Velhos são os trapos!

A pandemia da COVID-19 que o país enfrenta veio colocar a nu a vulnerabilidade das pessoas idosas que continua a ser sucessivamente desvalorizada e minimizada pelo Estado que se tem demitido das suas responsabilidades na promoção de uma política para a terceira idade.

O caso do surto ocorrido no lar em Reguengos de Monsaraz é paradigmático dessa triste e lamentável realidade.

Desde há muitos anos que toda a gente sabe que uma parte considerável das estruturas de acolhimento de pessoas idosas, vulgarmente designadas por lares, não passam de depósitos de pessoas de idade com a cumplicidade de muitos/as que sabem perfeitamente o que se passa lá dentro desde dos maus-tratos que são infligidos, segundo um estudo da Organização Mundial de Saúde, 39% dos idosos são vítimas de violência, passando pela falta de higiene, pela subnutrição até à gritante negligência de que muitos/as destes/as residentes são vítimas perante a indiferença de funcionários/as, de familiares, de amigos/as e dos responsáveis destas estruturas.

Certamente que muita gente ficou chocada com o caso de Reguengos, mas infelizmente esse episódio não é um filme de terror, mas antes é o Portugal real do século XXI.

Portugal, tem o 3º maior índice de envelhecimento da União Europeia, no entanto, são vergonhosos os valores pedidos para uma institucionalização, comparativamente com as reformas auferidas, as penas para criminalização de condutas que atentam contra os direitos da pessoa idosa não sei onde andam, já a ideia do Provedor do Idoso ficou pelo caminho.

A pandemia da COVID-19 veio descortinar, novamente, a falta de recursos humanos,  a falta de formação dos profissionais que prestam cuidados aos utentes e para a insuficiência dos mecanismos de proteção deste grupo populacional, cujos apelos feitos pelo setor social têm sido constantemente ignorados.

 

A propósito dos lares ou das casas de acolhimento que se encontram na clandestinidade existem três fatores que favorecem o seu crescimento que se prendem com a falta de vagas nos lares que oferecerem todas as condições mas que implicam um custo mais elevado, com a ausência do pagamento de impostos e com a presença de trabalhadores em situação precária.

Tudo isto contribui para que os mais de 2.000 estabelecimentos nesta situação que acolhem cerca de 35.000 pessoas idosas tenham uma estimativa de lucro na ordem dos milhões de euros anualmente, fazendo desta atividade um negócio muito lucrativo sem grandes custos associados.

Os meios do Instituto da Segurança Social, I.P, são escassos para fiscalizar e determinar o encerramento das estruturas residenciais para idosos (ERPI) sendo que só 10% dos lares clandestinos identificados pelo mesmo organismo são encerrados.

Mesmo depois de ser determinado o seu encerramento em grande parte, diga-se por razões administrativas, referentes à falta de licenciamento, o prazo de 30 dias concedido pela Segurança Social para o encerramento do espaço dá tempo para encontrar outra casa onde colocar os mesmos idosos.

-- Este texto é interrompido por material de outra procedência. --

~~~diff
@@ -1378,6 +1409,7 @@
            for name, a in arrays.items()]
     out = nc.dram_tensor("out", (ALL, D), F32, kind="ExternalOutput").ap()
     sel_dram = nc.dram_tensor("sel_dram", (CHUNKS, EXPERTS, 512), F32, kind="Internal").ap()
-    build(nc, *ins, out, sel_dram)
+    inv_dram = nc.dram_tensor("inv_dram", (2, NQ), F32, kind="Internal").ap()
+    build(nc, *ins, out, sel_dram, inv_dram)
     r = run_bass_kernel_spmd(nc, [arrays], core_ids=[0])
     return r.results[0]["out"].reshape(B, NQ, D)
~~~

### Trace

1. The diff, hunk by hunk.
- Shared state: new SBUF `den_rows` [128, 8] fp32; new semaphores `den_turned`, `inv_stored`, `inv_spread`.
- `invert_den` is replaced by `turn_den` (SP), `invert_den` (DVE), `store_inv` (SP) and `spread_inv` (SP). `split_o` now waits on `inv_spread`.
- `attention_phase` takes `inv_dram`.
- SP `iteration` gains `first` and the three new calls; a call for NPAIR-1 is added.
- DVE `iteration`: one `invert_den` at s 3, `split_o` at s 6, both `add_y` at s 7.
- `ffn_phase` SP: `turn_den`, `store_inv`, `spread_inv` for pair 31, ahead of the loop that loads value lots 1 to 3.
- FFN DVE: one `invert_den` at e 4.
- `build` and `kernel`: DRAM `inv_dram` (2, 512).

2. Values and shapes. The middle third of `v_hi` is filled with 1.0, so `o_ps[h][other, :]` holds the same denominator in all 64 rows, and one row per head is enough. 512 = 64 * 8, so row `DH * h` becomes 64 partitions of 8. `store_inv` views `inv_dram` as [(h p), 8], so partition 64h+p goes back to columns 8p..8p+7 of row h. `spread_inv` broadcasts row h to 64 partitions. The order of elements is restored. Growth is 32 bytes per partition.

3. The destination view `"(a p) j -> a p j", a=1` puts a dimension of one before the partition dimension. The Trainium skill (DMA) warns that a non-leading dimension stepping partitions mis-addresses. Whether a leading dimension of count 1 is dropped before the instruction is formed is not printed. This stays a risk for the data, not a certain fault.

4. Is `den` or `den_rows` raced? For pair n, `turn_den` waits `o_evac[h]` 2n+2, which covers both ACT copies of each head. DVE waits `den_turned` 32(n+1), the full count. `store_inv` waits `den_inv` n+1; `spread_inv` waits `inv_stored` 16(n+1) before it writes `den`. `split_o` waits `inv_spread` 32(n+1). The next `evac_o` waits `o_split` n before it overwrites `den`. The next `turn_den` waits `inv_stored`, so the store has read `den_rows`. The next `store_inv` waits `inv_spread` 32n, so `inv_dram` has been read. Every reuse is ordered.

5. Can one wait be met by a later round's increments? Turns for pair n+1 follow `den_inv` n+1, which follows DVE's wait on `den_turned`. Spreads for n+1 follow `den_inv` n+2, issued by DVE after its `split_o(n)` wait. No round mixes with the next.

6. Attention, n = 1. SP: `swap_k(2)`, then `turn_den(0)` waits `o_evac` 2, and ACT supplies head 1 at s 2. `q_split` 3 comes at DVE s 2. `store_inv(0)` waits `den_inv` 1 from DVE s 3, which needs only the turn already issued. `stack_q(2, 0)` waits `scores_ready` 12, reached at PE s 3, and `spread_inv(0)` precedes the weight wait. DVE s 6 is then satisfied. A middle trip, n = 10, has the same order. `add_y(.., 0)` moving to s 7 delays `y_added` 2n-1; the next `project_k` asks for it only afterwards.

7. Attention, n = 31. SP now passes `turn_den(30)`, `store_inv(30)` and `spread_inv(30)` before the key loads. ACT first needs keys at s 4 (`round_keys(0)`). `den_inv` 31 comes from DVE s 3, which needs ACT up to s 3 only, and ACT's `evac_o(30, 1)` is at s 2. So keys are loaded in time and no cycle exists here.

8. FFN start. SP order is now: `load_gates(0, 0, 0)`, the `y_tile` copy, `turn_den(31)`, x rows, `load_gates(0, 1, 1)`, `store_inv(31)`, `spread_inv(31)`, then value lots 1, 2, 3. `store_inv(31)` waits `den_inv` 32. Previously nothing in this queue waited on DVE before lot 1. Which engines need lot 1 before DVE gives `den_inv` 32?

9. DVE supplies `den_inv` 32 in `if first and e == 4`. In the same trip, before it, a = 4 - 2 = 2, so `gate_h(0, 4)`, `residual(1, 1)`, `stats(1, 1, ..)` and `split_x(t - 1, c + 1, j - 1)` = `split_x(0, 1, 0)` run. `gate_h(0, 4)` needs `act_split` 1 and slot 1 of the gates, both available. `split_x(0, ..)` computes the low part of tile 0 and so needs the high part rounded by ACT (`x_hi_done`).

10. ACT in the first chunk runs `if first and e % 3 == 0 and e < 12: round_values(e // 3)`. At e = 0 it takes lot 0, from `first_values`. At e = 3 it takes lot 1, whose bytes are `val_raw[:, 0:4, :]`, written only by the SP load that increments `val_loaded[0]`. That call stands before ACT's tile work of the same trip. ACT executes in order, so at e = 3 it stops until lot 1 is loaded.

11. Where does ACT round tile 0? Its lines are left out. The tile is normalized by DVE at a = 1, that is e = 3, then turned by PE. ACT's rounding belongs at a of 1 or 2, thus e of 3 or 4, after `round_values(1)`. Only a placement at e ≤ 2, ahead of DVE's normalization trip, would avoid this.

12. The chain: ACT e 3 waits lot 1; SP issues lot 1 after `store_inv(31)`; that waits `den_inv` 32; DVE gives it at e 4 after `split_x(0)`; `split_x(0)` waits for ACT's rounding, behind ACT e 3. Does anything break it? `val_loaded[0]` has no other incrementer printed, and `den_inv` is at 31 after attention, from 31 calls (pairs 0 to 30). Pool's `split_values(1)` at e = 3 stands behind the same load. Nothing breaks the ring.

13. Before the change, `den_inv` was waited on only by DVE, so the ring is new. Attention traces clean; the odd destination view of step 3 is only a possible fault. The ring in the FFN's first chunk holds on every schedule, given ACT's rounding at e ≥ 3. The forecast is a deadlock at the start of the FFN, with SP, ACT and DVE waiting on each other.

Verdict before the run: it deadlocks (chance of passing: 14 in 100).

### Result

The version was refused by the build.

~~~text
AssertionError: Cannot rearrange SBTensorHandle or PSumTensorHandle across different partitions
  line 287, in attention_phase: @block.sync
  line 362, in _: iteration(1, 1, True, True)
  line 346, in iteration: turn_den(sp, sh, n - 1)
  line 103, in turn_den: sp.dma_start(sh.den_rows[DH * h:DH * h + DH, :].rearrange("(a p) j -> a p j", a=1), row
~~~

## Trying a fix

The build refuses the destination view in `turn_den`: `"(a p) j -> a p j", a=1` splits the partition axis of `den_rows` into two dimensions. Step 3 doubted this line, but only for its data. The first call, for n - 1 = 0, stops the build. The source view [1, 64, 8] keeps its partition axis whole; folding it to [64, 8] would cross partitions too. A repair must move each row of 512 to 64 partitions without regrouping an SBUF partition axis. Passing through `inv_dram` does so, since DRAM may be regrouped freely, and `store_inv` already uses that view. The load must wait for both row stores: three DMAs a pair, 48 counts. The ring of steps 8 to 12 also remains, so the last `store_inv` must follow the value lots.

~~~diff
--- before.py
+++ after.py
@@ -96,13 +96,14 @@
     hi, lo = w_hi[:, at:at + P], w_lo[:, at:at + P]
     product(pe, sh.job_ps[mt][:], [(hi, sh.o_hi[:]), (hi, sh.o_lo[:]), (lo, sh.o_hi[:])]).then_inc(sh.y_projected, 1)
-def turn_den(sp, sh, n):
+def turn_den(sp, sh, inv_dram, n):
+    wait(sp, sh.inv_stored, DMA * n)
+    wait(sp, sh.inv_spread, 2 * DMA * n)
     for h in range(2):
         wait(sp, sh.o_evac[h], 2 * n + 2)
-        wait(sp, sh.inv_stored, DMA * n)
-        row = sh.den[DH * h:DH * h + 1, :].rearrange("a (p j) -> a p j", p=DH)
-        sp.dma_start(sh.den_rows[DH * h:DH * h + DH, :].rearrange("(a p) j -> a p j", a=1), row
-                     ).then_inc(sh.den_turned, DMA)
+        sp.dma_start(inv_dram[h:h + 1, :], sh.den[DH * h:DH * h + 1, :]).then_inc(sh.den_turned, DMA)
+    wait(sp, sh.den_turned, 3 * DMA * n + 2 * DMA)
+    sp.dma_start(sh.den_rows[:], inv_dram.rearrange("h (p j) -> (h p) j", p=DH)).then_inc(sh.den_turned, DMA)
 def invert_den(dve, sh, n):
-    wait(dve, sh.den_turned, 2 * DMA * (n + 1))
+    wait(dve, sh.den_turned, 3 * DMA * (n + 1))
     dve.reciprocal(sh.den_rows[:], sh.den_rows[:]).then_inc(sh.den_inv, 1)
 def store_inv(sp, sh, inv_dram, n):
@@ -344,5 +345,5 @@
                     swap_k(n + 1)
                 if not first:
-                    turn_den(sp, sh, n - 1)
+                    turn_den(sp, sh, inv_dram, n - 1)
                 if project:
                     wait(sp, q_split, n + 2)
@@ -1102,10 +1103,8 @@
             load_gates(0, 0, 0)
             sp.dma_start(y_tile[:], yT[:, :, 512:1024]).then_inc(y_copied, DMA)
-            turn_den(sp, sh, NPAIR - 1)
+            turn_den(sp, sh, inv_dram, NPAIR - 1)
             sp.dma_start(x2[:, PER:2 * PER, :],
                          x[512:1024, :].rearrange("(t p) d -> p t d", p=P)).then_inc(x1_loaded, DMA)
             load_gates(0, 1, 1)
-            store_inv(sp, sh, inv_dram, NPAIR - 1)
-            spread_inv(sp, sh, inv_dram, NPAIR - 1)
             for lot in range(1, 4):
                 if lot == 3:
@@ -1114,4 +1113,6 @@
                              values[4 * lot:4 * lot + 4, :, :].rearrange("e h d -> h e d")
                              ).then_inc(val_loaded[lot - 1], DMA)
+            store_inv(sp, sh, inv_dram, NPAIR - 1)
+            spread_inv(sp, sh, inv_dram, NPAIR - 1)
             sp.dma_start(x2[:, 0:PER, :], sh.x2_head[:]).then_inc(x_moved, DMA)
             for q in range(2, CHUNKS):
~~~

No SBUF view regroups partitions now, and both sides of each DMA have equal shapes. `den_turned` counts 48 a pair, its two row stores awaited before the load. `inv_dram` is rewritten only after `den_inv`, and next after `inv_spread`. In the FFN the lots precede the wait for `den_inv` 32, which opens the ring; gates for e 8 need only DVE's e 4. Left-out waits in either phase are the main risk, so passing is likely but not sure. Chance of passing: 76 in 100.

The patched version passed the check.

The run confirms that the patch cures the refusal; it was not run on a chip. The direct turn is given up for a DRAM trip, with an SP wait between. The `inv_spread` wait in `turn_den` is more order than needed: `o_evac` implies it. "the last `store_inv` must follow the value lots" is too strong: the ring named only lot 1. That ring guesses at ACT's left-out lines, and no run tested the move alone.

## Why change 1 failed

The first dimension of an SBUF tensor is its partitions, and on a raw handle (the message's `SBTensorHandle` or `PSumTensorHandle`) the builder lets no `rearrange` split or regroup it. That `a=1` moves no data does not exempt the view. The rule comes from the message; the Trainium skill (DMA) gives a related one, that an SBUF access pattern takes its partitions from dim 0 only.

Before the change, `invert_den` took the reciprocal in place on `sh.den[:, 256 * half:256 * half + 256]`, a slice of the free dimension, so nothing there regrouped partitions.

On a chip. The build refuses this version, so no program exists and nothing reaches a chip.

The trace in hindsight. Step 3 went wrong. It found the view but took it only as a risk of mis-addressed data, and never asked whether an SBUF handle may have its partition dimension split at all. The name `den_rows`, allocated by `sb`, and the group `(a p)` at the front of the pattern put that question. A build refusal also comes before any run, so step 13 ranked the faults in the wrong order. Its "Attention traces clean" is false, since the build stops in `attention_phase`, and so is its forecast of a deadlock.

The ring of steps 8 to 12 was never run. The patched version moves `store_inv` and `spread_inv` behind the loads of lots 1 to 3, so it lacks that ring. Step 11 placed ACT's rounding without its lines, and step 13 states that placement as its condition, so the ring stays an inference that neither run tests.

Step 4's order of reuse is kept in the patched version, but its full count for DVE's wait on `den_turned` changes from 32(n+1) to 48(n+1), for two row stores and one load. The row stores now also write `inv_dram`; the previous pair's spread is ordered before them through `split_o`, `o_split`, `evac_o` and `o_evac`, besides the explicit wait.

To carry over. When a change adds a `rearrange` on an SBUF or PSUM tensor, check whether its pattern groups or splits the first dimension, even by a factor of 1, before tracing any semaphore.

A sociedade parece ter passado do respeito pelos cabelos brancos para encarar a velhice como uma doença social, todavia, erronemente. As pessoas idosas merecem e têm o direito de serem respeitadas e de serem tratadas com toda a dignidade,  cabendo ao Estado  fazer mais e bem melhor pelas pessoas idosas e à sociedade civil não se alhear, afinal parece que muitos ainda não entenderam que não irão permanecer jovens eternamente, o tempo avança contra, portanto, a velhice está ali ao virar da esquina. Ups, só queria relembrar esse detalhe.

Face à ineficácia e inoperância das respostas existentes, urge sanar a inexistência de um articulado legislativo adequado que consagre os direitos inerentes à política da terceira idade e a exigência de investimento em cuidadores, alojamentos e fiscalização, porque falamos de idosos, e não de velhos, porque velhos são os trapos.